Com bares de portas abaixadas, resta a literatura. Editora lança antologia de contos alcoólicos de Charles Bukowski, escritor que fez de cada copo de birita sua matéria-prima


Escritor Charles Bukowski numa de suas leituras de poesia em alguma universidade americana - Foto: Autor Desconhecido


Marcus Vinícius Beck


Na literatura americana, a hegemonia do médio é guiada por critérios mercadológicos. São, como definiu o poeta Paulo Leminski, os textos-mercadorias. Charles Bukowski é exceção a essa regra. Desde a primeira edição de “Cartas na Rua” para o público brasileiro em 1983, ele virou por aqui símbolo da marginalidade literária a partir da agudeza de seus registros da vida proletária, ganhando um brilho extraordinário. Sua técnica ficcional, cuja narrativa tem uma agilidade singular, é bastante incomum. O estilo vulgar e coloquial sai de cena para entrar o charme, e não a tal obscenidade, como querem os caducos críticos com suas teorias chatas.


Bukowski, ao contrário do que dizem por aí os burocratas das palavras, deu voz aos excluídos. O dia-a-dia de um carteiro não parecia ser a matéria-prima apropriada para um trabalho de ficção, especialmente um romance. Ainda assim, pelas frases pungentes e cortantes do escritor americano, essa fonte criativa ganha contornos límpidos. “Carta na Rua” é um texto que, ao ser começado, não dá pra parar. Encontra-se a mesma agudeza – e o mesmo efeito visceral de sentir culpa por cessar a leitura – em “Factotum”, “Mulheres” e “Hollywood”. Bukowski, alertou Leminski lá pelos idos de 1980 e poucos, daria as cartas.

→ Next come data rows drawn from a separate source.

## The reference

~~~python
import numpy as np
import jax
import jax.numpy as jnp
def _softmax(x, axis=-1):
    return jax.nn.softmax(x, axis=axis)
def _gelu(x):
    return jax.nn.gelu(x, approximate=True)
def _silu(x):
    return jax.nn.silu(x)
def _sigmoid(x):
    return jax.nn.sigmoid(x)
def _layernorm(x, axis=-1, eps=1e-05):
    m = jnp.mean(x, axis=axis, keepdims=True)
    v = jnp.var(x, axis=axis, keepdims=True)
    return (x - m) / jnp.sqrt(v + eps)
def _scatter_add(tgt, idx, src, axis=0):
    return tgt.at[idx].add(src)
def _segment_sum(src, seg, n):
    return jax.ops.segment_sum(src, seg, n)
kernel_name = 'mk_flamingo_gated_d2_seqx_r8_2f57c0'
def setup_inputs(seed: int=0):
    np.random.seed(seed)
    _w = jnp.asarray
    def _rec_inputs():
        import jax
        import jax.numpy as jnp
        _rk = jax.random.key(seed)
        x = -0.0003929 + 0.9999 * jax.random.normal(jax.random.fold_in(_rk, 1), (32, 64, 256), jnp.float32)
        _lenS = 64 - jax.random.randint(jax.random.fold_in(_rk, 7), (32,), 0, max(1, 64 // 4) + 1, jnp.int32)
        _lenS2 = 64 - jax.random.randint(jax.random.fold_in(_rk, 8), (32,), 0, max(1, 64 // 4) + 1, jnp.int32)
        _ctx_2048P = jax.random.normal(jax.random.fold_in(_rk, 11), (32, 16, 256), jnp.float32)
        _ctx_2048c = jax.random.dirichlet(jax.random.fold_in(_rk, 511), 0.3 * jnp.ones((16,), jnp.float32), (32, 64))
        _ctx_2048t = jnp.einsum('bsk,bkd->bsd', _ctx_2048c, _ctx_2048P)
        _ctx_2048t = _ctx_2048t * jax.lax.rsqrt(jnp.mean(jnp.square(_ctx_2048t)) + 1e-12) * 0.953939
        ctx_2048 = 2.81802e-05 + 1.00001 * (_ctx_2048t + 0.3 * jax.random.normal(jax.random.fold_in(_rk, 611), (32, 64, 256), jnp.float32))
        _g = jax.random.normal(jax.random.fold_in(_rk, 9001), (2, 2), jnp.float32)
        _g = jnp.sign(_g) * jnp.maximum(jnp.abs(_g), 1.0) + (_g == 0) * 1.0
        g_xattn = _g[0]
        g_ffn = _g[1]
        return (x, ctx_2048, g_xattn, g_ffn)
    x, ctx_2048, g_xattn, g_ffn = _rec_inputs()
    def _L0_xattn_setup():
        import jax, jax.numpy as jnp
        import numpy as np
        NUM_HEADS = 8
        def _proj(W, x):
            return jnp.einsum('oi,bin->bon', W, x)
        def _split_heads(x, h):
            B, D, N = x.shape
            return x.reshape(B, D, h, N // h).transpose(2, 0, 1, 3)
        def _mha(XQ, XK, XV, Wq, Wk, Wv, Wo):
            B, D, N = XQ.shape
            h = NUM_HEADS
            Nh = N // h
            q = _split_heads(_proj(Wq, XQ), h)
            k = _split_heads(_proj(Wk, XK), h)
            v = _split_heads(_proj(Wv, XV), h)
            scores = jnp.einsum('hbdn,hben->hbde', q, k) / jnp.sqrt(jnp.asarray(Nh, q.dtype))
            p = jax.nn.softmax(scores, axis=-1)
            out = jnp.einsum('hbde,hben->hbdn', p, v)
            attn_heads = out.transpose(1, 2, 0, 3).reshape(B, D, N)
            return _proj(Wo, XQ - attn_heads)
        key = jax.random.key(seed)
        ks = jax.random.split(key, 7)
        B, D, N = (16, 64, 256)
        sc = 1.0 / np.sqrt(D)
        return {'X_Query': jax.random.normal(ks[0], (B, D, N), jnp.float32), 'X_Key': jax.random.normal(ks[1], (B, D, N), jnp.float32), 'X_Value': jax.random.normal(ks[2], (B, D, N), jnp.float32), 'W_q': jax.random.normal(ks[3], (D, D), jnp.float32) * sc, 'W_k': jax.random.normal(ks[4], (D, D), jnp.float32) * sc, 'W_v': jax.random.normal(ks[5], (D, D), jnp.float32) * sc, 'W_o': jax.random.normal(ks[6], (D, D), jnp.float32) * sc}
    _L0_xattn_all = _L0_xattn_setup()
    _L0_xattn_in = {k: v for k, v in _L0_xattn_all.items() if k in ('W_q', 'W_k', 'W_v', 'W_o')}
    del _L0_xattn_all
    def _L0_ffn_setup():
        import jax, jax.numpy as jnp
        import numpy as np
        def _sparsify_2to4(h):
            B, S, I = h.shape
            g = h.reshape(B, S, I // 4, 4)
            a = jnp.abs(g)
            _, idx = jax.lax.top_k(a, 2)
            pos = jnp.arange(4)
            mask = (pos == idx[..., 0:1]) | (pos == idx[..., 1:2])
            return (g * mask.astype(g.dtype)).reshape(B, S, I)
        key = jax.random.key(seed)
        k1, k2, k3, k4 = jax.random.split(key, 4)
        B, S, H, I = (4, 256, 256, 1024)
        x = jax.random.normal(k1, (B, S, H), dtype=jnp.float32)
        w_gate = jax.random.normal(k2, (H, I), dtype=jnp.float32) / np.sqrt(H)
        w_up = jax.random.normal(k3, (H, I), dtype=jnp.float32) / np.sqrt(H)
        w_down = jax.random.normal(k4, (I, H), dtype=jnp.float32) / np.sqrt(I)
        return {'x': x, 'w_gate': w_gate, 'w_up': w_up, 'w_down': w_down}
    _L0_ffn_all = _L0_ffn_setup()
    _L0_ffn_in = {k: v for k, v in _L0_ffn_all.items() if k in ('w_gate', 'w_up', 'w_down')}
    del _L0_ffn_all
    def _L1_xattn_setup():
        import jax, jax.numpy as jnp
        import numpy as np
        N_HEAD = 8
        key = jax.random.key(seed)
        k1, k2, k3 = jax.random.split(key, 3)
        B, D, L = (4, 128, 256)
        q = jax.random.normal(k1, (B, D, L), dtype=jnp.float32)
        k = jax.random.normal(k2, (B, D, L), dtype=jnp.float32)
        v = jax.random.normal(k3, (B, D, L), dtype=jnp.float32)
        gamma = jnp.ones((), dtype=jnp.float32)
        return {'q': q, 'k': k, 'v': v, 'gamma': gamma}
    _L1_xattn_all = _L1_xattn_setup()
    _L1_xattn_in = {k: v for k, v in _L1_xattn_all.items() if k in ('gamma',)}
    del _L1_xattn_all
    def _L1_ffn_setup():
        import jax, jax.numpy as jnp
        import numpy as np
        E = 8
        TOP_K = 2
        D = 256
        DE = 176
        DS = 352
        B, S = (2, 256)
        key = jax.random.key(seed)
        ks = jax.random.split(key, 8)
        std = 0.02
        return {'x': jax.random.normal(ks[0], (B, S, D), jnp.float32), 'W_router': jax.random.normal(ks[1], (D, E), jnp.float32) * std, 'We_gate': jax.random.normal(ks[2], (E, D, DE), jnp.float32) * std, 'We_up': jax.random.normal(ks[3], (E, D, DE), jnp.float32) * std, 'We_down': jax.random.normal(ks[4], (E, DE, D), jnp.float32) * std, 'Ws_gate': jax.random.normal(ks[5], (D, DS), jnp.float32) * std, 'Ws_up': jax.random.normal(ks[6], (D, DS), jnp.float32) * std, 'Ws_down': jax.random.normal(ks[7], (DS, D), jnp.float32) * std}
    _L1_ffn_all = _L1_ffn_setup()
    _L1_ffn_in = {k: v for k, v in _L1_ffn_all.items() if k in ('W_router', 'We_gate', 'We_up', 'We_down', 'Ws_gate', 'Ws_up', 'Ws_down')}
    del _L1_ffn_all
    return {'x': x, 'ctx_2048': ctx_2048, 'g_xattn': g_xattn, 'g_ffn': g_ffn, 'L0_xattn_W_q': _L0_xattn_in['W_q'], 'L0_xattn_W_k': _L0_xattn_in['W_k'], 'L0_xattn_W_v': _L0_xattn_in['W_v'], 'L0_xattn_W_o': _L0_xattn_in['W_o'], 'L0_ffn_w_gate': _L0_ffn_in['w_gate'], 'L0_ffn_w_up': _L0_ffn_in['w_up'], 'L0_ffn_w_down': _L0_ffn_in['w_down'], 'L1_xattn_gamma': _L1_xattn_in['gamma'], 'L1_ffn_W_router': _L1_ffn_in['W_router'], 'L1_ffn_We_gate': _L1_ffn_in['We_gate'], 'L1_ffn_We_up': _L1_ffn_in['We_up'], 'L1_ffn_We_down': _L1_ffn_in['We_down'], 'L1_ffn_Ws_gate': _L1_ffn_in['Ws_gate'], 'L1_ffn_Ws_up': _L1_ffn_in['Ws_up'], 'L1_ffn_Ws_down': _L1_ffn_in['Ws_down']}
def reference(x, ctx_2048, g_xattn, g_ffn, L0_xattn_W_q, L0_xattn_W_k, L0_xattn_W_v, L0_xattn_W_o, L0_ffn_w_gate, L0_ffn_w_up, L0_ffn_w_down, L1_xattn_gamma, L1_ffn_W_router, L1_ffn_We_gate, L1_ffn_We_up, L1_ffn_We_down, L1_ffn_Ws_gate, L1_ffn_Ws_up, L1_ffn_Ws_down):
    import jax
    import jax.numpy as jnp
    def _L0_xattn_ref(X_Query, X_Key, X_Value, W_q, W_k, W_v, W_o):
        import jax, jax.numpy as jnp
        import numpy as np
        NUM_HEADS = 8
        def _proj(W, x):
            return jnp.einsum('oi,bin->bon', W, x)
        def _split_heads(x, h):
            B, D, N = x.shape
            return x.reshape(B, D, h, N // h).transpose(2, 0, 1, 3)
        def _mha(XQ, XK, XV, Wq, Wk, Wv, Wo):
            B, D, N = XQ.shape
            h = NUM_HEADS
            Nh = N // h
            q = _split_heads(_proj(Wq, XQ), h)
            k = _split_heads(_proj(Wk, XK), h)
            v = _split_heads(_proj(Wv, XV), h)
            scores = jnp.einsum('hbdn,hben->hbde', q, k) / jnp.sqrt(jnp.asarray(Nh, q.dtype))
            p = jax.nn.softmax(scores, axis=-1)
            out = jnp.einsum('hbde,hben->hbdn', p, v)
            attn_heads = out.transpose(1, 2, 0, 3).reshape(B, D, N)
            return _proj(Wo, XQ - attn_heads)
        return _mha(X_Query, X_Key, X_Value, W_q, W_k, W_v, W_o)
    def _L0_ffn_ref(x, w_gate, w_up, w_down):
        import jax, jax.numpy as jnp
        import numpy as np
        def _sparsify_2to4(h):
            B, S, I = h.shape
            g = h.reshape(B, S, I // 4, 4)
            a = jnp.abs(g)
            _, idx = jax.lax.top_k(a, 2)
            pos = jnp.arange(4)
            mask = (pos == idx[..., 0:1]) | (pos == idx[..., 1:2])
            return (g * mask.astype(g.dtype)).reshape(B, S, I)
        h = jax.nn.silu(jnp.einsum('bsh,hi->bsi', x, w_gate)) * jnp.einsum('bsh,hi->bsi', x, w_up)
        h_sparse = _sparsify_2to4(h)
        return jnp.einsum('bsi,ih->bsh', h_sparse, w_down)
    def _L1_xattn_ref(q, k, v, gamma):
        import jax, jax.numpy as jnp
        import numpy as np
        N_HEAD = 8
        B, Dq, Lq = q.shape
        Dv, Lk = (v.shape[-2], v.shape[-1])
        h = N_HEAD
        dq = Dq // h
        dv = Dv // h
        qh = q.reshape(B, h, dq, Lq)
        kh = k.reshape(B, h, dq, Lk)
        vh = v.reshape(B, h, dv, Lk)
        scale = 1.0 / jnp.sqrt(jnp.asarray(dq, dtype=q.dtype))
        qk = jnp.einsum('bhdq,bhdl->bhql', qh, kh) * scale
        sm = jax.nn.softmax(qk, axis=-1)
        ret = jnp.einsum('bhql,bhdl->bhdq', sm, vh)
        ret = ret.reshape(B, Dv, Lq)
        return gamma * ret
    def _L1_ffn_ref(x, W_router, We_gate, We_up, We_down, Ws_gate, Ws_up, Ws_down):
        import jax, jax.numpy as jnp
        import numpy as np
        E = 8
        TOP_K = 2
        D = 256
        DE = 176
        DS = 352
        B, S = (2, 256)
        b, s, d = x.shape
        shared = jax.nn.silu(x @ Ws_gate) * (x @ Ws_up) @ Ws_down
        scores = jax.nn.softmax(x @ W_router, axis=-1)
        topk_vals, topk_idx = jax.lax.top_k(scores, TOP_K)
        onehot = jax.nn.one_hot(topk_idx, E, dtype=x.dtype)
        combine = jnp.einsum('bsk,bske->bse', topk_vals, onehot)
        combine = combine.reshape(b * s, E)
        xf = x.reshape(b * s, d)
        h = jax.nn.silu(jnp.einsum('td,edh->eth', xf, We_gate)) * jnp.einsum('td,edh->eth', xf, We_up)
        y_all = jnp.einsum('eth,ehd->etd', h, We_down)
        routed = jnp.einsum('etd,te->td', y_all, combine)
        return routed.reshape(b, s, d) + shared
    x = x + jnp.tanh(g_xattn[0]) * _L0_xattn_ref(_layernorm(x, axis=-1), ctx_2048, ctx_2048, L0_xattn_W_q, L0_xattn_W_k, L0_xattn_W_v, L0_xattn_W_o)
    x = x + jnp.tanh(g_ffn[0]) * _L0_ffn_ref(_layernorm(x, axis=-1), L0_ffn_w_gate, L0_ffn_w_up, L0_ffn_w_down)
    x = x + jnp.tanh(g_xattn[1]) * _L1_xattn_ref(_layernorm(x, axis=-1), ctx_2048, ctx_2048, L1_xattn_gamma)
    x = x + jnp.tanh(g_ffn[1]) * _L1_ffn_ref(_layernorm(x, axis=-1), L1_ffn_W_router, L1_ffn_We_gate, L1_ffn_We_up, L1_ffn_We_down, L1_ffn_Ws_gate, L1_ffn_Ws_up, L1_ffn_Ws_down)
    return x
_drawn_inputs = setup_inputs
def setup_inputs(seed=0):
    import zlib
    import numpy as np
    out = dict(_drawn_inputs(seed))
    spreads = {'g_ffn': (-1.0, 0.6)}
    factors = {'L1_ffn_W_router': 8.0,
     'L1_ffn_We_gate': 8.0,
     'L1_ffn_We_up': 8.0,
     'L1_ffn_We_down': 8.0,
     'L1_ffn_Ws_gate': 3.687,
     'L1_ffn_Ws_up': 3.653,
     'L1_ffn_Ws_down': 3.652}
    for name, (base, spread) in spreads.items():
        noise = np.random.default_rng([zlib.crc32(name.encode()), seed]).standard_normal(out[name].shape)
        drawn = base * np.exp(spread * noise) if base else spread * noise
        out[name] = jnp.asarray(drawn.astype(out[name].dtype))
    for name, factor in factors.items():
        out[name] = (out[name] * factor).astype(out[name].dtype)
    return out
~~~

E deu, como a gente viu nas últimas décadas. Com a iniciativa de publicar livros de bolso onde os preços são acessíveis aos desprovidos de recursos financeiros, a editora L&PM contribuiu para a democratização da obra bukowskiniana. Foram lançados, pelo selo gaúcho, os títulos citados, mas também os que contribuíram para desmistificar o status de autor ignorante que, vira e mexe, recai sob o estilo de Bukowski. “Pedaços de Um Caderno Manchado de Vinho” talvez seja o maior exemplo da sólida faceta intelectual do autor. Trata-se dele dissertando sobre John Fante, Ernest Hemingway e Van Gogh, seus mestres.



Capa da obra


Agora, mais uma vez pela L&PM, nova coletânea definitiva está em fase de pré-lançamento, e sobre um tema que assombrou o celebrado escritor americano: o álcool. “Sobre Bêbados e Bebidas”, como o próprio nome adianta pra gente, se debruça pelo universo dos bebuns com seus copos e suas garrafas, trazendo ao leitor alguns de seus mais memoráveis versos e prosas. Bukowski usa o álcool como uma musa e como um combustível – uma relação, digamos, um tanto conflituosa, mas responsável por alguns dos melhores e dos mais sombrios do Velho Safado. A matéria-prima do autor está na obra.


“Uma coisa de fato miraculosa acaba de acontecer: minha garrafa de cerveja girou e caiu”, observa nos primeiros versos de “Garrafa de Cerveja”. Em “Sobre Bêbados e Bebidas”, o especialista na obra bukowskiniana, Abel Debritto, reúne os trabalhos mais profundos, debochados, irônicos e inventivos sobre o sentimento de amor e ódio do dirty old man com a birita. Munido de um copo na mão, Bukowski consegue ficar sozinho, estar com pessoas, ser poeta, amante e amigo, mesmo que, na maioria das vezes, isso signifique que ele tenha de arcar com um preço alto. Torna-se, o Velho Safado, bêbado, quase um dândi, risos.


Em 1981, o cineasta italiano Marco Ferrari levou às telonas o conto “A Mulher Mais Linda da Cidade”, texto de Bukowski que faz uma ode – bem ao seu estilo – ao ato de amar. Lá como em “Sobre Bêbados e Bebidas”, a gente vê um escritor com emprego degradante, porém com todas as fragilidades inerentes a alma humana. Por essas e por outras, a obra bukowskiniana é uma janela escancarada para compreender o que sentia e pensava um dos mais adorados autores da América. Charles Bukowski é um cara que, muito mais do que ser taxado como indecente, deve ser entendido como um sujeito sensível. Vamos lê-lo.


Ficha Técnica

‘Sobre Bêbados e Bebidas’

Autor: Charles Bukowski

Gênero: conto e crônica

Editora: L&PM

Preço: R$ 32,90 (pré-venda)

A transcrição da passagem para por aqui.